Malam ini juga akan digelar LPM Graduates : The Style Makers. Show lintas waktu dari para pemenang Lomba Perancang Mode Femina Grup dari tahun 80-an hingga 2007. Mereka adalah Chossy Latu, Itang Yunasz, Carmanita, Denny Wirawan, Andreas Odang, Billy Tjong, dan Eny Ming.

Saksikan Itang Yunasz yang menampilkan Heavensent, koleksi berbahan chiffon, tuton, kain-kain India, songket India dan Sumatra yang diolah menjadi busana dengan potongan draperi, caftan, long and medium coat bergaya sari India. Carmanita akan hadir dengan Signature, kerajinan kain dengan sentuhan budaya Makasar dalam balutan draping khas Carmanita.

Nikmati pula gelaran Andreas Odang dengan Love Hurts yang merupakan adibusana dan gaun pengantin perpaduan brokat, organdy, dan shantung italy. Dengan dominasi warna cokelat, maroon, burgundy, gold dan silver. Atau Enny Ming, pemenang LPM 2007 yang menghadirkan Two Sides. Dengan bambu sebagai inspirasi, koleksi MING kali ini menggunakan banyak teknik tailoring yang klasik. Meniru bambu, Enny membuat garis vertikal yang konstruktif dikombinasikan dengan draperi yang fluid, juga bahan solid dikombinasikan dengan bahan yang transparan.

Jangan lewatkan pula pergeIaran IPMI (Ikatan Perancang Mode Indonesia) malam ini lewat deretan perancang senior seperti Ade Sagi, Era Soekamto, Kanaya Tabitha, Liliana Liem, Stephanus Hammy, Sutanto Danuwidjaja, Tuty Cholid, Widi Budhimulia, Yongki Budisutisna, dan Valentiono Napitupulu.

Ade Sagi Kirana dengan In Love With You Again mengeksplorasi textured lace dan tule dalam warna-warna yang berani seperti hitam – putih, merah, atau hijau limau pada volume skirt round neck, jaket, sampai tube dress.

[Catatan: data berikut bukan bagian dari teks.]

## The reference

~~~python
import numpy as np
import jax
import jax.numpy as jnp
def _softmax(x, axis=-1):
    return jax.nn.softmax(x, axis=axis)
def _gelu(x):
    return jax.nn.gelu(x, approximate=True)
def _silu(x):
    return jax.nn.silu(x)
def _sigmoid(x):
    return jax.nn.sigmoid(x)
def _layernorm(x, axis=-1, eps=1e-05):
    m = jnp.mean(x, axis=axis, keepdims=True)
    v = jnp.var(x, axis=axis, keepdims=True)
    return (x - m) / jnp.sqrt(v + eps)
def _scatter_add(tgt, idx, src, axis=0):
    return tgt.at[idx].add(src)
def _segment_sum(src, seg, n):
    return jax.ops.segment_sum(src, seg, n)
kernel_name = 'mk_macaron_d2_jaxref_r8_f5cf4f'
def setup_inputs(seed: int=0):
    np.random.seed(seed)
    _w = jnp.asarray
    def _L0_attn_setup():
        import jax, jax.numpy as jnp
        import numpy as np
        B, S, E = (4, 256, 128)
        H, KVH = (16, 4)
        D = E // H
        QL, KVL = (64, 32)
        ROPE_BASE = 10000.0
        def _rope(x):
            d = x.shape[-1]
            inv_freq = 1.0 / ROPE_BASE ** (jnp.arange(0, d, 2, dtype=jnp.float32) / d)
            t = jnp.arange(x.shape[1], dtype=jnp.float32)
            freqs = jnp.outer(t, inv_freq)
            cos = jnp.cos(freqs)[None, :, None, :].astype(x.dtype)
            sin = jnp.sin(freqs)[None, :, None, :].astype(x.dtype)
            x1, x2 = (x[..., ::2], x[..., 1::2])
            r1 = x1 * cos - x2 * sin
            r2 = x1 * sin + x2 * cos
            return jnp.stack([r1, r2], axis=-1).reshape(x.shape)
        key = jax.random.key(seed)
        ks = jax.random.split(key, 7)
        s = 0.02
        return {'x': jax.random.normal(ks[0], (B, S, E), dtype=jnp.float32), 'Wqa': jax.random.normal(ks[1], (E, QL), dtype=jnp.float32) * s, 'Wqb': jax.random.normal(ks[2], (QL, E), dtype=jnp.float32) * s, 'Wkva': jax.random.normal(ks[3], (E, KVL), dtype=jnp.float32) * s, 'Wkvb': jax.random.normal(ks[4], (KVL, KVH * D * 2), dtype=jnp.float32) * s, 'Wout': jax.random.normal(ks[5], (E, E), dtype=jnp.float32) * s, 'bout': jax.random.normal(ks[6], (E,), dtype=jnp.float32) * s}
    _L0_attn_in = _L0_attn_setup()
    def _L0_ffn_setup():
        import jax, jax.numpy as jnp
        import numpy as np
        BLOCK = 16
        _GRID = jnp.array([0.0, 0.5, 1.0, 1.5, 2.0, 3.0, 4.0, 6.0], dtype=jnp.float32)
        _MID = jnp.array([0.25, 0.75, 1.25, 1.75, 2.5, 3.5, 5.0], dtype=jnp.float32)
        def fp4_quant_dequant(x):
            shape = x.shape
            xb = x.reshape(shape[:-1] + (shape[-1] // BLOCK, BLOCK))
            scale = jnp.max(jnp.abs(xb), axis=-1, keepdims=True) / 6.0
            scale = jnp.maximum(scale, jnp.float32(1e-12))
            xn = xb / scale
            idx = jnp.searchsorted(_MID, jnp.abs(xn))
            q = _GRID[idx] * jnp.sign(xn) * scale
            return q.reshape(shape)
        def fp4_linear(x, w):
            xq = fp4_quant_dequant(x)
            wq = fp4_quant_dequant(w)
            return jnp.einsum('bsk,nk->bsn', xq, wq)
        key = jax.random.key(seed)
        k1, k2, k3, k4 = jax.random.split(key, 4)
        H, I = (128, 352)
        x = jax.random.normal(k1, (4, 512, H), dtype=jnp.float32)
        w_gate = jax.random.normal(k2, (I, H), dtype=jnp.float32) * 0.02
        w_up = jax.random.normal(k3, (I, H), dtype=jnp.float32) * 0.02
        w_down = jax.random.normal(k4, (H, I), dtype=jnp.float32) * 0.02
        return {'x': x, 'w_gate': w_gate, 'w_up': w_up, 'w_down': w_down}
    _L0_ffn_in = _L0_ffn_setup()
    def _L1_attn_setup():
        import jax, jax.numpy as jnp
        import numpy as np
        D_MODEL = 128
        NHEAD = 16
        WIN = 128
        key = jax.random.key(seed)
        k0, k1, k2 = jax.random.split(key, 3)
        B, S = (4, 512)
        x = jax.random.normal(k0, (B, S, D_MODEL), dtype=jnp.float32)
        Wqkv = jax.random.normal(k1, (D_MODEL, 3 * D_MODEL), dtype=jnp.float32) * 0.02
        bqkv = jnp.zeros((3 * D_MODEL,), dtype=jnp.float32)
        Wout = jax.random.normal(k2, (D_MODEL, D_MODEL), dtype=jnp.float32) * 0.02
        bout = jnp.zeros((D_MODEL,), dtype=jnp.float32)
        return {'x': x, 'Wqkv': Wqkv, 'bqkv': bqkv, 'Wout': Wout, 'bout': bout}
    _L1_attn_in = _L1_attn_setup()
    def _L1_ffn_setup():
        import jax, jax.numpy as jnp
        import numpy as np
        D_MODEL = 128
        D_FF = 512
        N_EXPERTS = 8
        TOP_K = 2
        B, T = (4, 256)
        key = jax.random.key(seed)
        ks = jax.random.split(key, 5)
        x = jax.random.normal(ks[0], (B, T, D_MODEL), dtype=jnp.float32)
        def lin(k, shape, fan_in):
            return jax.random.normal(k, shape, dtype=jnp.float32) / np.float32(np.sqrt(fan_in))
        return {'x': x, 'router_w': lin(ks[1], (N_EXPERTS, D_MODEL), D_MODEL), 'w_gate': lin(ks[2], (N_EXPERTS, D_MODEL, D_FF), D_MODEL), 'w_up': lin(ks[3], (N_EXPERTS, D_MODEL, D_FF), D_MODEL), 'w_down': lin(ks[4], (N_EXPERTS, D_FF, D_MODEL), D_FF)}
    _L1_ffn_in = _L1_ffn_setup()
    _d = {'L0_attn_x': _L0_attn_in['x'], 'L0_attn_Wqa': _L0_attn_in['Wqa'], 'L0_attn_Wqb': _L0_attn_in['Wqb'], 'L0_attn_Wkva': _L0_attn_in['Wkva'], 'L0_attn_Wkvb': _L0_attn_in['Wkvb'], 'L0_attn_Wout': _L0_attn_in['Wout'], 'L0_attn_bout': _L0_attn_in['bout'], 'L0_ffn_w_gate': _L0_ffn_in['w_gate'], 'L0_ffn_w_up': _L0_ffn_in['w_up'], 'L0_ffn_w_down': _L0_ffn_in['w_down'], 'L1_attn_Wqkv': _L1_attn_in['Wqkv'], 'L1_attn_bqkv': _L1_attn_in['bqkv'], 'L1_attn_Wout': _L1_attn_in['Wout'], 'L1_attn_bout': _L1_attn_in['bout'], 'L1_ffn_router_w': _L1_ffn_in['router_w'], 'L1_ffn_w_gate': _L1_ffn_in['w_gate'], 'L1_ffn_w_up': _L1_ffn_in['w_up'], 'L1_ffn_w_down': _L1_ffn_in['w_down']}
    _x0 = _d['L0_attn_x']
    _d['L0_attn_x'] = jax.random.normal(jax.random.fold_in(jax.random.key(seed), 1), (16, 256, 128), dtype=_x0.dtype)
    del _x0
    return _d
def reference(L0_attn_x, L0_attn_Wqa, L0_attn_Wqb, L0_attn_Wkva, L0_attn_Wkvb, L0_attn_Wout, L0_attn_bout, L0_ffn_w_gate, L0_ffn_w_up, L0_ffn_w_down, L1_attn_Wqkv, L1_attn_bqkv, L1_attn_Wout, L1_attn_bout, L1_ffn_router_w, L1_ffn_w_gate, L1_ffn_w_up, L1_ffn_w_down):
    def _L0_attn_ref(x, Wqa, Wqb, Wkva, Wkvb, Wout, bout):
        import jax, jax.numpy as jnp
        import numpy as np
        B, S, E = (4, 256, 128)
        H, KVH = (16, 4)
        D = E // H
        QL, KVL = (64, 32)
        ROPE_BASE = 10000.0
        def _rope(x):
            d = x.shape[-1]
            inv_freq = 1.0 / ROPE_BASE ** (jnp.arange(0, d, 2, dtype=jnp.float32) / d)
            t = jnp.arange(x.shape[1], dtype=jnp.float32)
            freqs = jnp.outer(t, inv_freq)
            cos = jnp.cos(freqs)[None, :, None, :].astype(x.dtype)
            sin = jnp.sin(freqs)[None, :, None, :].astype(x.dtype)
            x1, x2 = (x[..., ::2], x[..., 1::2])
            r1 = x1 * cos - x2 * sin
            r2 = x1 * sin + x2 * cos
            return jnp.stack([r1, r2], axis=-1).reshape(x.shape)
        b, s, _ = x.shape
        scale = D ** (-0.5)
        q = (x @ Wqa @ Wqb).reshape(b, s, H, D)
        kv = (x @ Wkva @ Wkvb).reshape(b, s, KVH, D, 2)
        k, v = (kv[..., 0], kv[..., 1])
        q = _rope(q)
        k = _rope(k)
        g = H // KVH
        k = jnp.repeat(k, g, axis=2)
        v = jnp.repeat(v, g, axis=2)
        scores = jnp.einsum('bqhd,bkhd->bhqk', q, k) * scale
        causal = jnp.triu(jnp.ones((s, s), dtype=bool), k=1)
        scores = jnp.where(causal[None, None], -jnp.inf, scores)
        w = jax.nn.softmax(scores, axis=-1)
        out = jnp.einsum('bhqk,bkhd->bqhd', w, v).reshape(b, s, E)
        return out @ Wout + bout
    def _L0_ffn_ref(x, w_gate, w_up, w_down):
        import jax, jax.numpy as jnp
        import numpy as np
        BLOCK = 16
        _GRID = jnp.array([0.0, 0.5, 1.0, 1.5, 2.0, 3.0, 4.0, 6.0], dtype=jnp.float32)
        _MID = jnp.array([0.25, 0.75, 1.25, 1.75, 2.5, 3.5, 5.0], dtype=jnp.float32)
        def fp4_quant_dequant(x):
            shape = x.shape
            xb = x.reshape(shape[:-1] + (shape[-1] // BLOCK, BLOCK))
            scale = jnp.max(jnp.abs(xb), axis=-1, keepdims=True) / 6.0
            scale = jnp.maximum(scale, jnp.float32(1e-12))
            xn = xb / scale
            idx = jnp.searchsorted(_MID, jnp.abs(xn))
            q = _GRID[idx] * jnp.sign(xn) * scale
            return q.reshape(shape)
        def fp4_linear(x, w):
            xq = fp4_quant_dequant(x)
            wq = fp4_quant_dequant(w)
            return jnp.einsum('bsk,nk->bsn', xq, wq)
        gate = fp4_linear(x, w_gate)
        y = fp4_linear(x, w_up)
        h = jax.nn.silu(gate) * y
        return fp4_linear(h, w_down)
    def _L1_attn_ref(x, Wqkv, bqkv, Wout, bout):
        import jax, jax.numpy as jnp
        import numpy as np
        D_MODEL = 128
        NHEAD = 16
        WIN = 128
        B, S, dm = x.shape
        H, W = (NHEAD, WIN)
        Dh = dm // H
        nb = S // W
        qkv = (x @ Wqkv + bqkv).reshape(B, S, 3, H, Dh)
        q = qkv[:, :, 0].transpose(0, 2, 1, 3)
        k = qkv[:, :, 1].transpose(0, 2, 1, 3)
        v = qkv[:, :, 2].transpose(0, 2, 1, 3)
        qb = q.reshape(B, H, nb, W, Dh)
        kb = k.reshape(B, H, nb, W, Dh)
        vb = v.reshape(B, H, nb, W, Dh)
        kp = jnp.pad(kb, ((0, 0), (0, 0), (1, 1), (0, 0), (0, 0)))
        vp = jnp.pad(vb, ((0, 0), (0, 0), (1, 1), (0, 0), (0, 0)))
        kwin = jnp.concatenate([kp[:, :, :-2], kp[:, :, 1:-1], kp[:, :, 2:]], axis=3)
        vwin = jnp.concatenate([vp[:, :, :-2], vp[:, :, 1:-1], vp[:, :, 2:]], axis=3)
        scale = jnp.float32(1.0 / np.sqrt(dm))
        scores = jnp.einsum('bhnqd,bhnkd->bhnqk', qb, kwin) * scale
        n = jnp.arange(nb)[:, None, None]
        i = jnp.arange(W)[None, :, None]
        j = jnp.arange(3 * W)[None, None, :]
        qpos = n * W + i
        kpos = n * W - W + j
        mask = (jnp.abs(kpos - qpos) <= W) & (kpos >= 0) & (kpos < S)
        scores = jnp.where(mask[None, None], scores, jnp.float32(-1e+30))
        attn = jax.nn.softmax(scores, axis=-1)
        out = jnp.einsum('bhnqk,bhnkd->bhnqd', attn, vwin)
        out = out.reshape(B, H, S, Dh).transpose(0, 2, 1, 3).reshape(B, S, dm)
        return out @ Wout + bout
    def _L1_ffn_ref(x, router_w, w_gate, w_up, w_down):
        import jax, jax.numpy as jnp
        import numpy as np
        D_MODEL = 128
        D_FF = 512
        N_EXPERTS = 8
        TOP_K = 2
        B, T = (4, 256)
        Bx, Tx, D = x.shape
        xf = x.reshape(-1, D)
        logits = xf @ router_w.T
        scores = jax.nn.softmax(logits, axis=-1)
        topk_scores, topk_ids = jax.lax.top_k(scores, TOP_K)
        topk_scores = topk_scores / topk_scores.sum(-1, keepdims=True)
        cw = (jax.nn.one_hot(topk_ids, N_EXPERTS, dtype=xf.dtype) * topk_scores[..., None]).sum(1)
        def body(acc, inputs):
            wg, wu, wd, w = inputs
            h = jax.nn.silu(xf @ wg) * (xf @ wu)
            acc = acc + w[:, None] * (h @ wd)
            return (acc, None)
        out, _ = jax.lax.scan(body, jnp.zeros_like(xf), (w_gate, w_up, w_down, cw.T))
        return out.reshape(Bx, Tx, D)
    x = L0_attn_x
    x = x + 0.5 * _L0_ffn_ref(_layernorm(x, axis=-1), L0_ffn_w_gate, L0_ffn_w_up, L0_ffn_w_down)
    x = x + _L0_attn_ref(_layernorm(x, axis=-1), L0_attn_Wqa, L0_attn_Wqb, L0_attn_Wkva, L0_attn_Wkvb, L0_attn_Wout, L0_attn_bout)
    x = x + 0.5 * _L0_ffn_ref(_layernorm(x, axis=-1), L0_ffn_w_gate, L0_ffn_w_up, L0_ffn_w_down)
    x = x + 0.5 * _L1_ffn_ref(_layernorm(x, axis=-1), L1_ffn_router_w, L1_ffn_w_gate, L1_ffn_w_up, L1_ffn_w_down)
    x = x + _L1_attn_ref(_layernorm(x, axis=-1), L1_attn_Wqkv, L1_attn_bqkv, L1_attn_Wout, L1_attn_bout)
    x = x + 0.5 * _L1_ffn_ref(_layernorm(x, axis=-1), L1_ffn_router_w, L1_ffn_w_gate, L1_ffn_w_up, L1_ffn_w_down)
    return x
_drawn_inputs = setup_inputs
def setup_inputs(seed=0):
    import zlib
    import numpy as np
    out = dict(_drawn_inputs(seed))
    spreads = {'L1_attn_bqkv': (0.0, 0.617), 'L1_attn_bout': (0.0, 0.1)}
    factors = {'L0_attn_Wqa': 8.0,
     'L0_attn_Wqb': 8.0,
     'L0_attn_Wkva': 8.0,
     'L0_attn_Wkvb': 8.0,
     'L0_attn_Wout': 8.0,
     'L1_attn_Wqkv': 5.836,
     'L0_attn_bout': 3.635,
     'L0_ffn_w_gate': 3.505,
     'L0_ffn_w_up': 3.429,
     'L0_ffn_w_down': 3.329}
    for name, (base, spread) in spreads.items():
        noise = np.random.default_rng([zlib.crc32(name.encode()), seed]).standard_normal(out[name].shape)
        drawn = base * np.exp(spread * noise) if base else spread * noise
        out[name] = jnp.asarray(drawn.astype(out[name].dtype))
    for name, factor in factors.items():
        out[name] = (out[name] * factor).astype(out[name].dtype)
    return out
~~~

Era Sukamto kali ini hadir dengan Union Of Galaxies, rancangan lintas waktu yang menggabungkan impian masa depan dengan keanekaragaman budaya yang eksotis. Garis potongan yang futuristik dan edgy dengan detil artwork serta threadwork yang menjadi ciri khas. Ini merupakan simbol semangat anak muda yang dinamis dan out of the box.

Keragaman kain Nusantara akan diangkat, kembali Stephanus Hammy lewat Gendongan, menggunakan kain tradisional gendongan yang tampil dalam koleksi yang edgy dan ringan. Juga Valentino Napitupulu dengan Ethnician from Toba. Presentasi koleksi busana dari pengembangan dan pemakaian batik sutera Toba agar budaya, motif serta kain tersebut lebih dikenal luas. Terdiri dari 8 set busana siap pakai koleksi terbatas perpaduan sutera sifon dan satin sutera batik Toba dengan gaya yang lebih simpel dan clean. Secara keseluruhan berkesan feminim, lux dan chic.

Tak ketinggalan Tutty Cholid yang menghadirkan eksplorasi keindahan kostum Minang yang terdiri dari gaun tunik atau baju kurung, kebaya melayu, jas tutup sarung dan kain panjang dalam Exquisite Nature of Andalas. Perpaduan simple-elegant, yang terasa masa kini tanpa meninggalkan keunikan nilai tradisional, berbahan tenun sutera alam murni, dengan teknik sungkit ATBM (alat tenun bukan mesin) yang dikembangkan dari tenun rang-rang Nusa Penida dengan eksplorasi motif tenun ikat cepuk.

Sementara Liliana Liem menghadirkan Weaving Serenade yang masih terinspirasi keindahan tenun NTT dipadu dengan linen dan sutera mentah. Tidak meninggalkan cirinya yaitu twisted dan draperi serta aksen batu alam sehingga rancangannya tampil modern feminim, simpel sekaligus klasik.

Tampilan karya Yongki Budisutisna The Touch Of Nusantara juga memadukan ragam motif Nusantara pada gaun bergaya modern, dengan bahan katun, chiffon, dan beludru dengan potongan mix and match, yang dibalut warna-warna alam seperti terakota, hijau botol, dan keunguan. Serta hadirnya Widhi Budimulia dengan Bohemian Luxury yang terinspirasi wanita urban yang ingin tampil mewah, klasik, elegan, namun praktis dan modern. Garis rancangan A-line, X-line, fit and flare hadir pada styling pencilskirt, pants, babydoll dress, bustier, jacket, juga tanktop blouse.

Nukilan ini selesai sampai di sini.